The SMC MQTT Service in Fargate

Context Diagram

SMC MQTT Fargate Landscape

The diagram above illustrates a typical MQTT deployment created from the mqtt CDK template project. In the example three MQTT containers have been created:- caederwen, dgops and holly. The first two have been used to bridge to MQTT brokers in the existing EC2 infrastructure:- mqtt.dgops.prod.dgcsdev.com and mqtt.dgops.prod.dgcsdev.com respectively. Each broker has its own persistent file storage to maintain persistent messages and configuration. The broker name is used to identify this storage and, therefore, must be unique.

Consolidated logging is mastered in AWS CloudWatch and once again the log file names are derived from the broker id. Secret parameters (such as passwords or other sensitive data) are held in the AWS Parameter store and supplied to the broker instances at runtime.

The broker configuration files are auto-generated and a docker image constructed and loaded into the Elastic Container Registry(ECR) during the deployment to the MQTT stack using the AWS CDK infrastructure as code mechanism. These docker images are available in the ECR until they are manually removed or the registry expiry date is reached. This allows unsuccessful deployments to be rolled back to earlier successful ones.

The broker fargate task instances are fronted by a Network Load Balancer to simplify the DNS configuration through AWS Route 53 and for stability reasons as explained below - the NLB is able to use an elastic IP address to ensure that the brokers do not "hop" Ip address too frequently. A NAT gateway enables the brokers to access other VPCs or, indeed, yje internet to create bridges.

A Word on IP Addresses

Our experience has been that fargate containers change their IP addresses significantly more frequently that is the case for EC2 instances. There are many reasons why this can happen, for example because a healthcheck fails (not uncommon in NodeJs applications) or because of a new deployment. This gives us some not insignificant problems.
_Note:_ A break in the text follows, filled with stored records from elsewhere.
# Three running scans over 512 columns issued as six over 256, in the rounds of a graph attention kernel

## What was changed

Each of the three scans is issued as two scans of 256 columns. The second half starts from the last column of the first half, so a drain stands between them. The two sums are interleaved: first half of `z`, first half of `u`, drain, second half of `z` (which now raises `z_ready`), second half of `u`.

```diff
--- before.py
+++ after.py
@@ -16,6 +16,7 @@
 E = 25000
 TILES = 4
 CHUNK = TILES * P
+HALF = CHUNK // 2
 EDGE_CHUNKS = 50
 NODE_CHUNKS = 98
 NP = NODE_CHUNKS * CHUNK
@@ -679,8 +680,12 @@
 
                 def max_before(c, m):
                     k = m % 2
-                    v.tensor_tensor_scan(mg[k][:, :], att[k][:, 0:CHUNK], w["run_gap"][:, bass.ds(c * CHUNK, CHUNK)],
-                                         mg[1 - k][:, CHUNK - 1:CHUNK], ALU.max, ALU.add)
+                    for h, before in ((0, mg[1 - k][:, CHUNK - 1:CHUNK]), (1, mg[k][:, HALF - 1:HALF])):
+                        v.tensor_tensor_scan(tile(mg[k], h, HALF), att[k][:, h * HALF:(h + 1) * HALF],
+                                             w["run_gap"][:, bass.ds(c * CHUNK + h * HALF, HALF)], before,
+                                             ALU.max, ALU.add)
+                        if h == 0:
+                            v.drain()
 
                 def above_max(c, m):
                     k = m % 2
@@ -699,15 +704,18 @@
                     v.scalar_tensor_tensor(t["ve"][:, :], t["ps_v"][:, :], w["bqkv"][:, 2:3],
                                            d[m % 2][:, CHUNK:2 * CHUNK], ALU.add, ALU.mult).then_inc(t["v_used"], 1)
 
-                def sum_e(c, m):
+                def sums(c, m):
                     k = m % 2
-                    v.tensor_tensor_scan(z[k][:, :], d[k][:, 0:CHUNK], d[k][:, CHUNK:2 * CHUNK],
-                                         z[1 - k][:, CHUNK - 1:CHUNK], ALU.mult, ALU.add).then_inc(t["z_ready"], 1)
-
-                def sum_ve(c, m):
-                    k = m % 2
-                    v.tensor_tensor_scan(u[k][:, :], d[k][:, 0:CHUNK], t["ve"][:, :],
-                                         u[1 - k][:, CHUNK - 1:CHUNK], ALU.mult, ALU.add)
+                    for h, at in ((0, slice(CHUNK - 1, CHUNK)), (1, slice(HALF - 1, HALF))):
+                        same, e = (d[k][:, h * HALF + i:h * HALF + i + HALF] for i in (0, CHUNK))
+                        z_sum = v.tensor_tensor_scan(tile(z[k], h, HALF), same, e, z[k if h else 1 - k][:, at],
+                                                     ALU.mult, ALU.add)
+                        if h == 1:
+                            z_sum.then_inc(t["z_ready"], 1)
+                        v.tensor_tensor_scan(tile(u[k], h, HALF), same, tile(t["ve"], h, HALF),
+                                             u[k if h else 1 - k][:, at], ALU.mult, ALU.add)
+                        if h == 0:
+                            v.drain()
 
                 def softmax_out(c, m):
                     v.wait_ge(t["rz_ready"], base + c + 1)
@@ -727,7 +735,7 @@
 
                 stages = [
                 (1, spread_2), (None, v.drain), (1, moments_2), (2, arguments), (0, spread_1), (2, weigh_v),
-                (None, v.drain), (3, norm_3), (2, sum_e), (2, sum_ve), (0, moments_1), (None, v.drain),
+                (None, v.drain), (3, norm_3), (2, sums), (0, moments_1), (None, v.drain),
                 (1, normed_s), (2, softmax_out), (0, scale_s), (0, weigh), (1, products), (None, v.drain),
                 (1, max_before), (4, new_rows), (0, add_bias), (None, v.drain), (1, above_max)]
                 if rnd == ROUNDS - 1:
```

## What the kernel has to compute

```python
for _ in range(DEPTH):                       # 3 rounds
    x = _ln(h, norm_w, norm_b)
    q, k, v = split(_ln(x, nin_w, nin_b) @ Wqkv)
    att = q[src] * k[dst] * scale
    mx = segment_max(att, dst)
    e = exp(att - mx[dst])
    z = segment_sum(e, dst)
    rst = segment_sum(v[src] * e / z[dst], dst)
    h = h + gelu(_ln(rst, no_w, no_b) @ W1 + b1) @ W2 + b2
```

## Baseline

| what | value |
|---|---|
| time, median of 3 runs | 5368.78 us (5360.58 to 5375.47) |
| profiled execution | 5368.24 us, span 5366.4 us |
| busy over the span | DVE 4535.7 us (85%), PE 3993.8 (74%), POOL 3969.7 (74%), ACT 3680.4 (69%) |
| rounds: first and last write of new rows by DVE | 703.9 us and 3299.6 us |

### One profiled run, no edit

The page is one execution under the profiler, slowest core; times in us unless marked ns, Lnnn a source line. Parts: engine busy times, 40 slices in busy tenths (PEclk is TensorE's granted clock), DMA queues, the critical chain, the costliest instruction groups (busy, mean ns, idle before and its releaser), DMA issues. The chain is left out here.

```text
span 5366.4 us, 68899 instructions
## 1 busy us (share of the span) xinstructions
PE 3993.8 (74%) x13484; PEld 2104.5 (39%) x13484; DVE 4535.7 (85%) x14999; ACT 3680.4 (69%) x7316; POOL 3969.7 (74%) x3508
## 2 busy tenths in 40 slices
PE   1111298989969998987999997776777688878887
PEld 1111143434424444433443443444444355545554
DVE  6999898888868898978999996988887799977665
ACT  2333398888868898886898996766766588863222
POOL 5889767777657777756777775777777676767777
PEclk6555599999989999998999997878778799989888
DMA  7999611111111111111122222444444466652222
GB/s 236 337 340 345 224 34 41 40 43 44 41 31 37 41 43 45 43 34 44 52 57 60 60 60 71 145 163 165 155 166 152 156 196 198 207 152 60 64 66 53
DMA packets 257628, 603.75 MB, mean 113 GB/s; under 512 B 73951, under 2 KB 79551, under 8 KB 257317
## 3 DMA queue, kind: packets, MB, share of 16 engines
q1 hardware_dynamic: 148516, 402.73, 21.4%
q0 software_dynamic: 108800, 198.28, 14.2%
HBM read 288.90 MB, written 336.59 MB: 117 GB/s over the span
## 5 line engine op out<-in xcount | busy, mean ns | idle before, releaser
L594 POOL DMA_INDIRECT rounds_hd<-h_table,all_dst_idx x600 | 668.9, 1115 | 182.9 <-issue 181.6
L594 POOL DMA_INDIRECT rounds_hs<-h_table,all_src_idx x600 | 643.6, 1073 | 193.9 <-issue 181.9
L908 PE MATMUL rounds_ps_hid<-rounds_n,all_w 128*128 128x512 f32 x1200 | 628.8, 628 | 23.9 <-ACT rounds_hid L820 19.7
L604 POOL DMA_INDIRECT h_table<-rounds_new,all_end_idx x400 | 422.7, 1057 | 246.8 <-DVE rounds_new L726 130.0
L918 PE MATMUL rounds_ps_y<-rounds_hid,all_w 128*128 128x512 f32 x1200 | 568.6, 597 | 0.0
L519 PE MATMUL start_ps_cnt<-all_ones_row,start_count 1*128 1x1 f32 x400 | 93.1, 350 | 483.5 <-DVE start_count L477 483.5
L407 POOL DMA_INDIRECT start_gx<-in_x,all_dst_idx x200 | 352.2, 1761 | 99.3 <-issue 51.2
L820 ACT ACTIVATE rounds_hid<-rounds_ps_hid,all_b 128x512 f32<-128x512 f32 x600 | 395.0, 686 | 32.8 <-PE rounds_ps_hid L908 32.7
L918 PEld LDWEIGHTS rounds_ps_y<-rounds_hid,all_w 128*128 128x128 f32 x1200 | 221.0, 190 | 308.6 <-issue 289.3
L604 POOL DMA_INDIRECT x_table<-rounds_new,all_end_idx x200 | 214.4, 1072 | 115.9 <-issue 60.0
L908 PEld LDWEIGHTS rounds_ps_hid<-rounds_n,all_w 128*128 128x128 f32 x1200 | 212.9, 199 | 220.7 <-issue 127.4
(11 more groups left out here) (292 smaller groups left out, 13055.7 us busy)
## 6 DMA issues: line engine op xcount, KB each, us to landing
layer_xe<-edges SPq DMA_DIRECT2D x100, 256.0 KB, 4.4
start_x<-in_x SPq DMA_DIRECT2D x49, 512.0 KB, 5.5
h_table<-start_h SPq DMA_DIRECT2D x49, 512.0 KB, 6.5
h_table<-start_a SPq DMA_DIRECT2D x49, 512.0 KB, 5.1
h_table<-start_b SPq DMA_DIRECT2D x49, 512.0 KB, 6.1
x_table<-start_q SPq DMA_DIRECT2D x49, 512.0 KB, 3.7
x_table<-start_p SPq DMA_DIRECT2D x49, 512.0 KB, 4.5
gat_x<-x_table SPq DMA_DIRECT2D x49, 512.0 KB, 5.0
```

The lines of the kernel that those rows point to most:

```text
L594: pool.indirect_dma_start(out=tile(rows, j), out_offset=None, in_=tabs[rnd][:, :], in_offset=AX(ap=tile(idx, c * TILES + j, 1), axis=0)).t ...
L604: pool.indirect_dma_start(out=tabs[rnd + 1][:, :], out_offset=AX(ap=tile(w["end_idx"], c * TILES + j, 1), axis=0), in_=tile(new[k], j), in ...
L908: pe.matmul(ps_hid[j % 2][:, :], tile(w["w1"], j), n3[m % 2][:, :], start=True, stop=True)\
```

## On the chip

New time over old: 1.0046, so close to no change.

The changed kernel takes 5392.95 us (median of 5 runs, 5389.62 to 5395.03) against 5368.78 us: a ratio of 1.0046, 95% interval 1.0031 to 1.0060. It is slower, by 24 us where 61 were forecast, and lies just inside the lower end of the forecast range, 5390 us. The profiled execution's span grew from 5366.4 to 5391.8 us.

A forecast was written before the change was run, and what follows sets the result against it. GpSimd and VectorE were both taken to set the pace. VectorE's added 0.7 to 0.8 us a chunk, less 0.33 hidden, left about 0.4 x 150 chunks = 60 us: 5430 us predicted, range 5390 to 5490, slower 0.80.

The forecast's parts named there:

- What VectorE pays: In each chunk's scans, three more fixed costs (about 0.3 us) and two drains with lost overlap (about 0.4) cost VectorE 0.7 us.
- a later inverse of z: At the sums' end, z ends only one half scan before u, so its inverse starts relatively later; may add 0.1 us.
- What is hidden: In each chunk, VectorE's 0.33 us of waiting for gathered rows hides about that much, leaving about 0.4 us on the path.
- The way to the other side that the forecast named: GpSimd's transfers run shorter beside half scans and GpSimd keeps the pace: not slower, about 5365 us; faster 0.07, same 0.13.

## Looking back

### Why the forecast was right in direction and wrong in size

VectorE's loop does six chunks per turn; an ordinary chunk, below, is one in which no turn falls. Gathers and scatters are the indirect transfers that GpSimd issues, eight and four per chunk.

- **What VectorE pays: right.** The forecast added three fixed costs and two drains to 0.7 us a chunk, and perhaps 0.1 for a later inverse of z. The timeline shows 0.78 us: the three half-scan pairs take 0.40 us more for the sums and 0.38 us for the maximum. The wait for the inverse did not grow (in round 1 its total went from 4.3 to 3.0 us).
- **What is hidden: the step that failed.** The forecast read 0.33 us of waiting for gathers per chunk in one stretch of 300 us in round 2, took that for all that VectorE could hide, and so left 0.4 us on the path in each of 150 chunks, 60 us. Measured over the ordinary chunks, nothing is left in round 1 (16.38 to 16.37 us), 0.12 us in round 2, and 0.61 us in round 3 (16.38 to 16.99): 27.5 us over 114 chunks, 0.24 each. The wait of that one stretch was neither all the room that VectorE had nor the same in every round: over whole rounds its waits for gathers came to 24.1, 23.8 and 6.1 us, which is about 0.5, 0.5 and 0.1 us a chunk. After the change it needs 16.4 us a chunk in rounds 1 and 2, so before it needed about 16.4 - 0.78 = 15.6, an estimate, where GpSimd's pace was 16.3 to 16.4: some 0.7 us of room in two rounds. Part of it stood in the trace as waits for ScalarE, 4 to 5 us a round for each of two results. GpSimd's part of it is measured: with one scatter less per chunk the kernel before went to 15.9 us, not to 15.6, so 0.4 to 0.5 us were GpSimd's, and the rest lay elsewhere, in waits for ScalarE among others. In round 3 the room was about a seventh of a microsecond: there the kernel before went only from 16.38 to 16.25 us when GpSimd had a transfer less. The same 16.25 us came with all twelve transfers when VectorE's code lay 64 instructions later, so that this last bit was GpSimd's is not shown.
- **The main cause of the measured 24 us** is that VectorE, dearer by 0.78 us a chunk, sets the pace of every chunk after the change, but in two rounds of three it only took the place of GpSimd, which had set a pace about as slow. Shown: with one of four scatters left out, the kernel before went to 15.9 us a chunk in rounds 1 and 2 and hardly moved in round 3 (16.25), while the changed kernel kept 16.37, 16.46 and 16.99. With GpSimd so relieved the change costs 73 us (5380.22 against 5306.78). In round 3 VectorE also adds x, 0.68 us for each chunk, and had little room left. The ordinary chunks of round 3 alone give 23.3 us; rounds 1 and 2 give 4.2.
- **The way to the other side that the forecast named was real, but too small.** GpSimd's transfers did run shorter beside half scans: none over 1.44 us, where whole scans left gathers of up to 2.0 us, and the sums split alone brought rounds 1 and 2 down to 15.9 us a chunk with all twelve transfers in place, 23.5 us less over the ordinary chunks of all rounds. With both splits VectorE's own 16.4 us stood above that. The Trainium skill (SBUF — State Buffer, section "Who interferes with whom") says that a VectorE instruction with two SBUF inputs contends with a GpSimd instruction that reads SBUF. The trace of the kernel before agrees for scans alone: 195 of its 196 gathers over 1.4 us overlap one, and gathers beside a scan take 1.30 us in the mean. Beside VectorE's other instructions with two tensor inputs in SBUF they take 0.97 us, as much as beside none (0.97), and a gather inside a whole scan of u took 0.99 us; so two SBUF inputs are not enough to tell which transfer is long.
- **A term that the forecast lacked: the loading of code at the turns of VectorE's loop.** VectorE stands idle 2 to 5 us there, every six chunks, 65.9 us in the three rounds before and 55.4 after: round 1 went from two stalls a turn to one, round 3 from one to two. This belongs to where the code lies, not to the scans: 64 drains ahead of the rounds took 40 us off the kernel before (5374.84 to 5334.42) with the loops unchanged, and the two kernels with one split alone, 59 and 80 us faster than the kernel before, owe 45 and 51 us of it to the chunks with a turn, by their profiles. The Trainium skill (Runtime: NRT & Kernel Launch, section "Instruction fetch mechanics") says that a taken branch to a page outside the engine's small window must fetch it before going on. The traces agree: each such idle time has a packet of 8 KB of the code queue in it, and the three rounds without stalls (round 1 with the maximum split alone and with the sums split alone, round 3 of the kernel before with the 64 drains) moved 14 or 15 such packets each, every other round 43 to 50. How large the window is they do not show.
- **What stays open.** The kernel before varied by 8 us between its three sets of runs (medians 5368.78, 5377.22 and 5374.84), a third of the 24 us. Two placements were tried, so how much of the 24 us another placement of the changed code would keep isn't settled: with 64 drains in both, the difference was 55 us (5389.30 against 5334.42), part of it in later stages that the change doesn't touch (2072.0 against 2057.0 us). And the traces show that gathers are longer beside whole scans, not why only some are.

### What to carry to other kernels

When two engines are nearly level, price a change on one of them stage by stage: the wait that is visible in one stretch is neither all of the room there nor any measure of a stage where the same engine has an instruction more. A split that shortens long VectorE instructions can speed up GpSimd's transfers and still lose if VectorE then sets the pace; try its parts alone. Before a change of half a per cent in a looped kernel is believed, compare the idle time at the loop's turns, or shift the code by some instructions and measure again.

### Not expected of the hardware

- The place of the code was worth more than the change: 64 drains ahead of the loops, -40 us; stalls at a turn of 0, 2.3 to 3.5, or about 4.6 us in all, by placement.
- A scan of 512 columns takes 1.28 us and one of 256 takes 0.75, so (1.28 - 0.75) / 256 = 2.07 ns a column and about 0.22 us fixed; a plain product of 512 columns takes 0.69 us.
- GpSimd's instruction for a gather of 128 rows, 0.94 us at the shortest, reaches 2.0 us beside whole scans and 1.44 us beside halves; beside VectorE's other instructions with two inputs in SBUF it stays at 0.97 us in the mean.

Although we have a Lambda function which spots the change of IP address for a service and then automatically updates the DNS entry im Route 53 this still causes drop-outs. In particular where a client has cached the IP address connections are lost until:-

  • The client times out on the previous connection; and

  • The DNS entries have propagated

Perhaps even more importantly the IP address is wound, by default, into the MQTT client Id. Changing IP addresses can place a significant extra load on the MQTT brokers. When an IP address changes the broker sees this as a new client - the client id is, after all, different. Because persistent messages are being used the broker now needs to maintain state for two clients, the one that connected before the IP address changed and the new ID. They are, however, the same client and the "old" one will never reappear, but the broker is left managing its state until the client expiry period has elapsed - often seven days. During a period of change the load on the broker can be significant as the client ids for every client is changing. Worse still as the fan-out on a broker increases because new environments being created this problem multiplies.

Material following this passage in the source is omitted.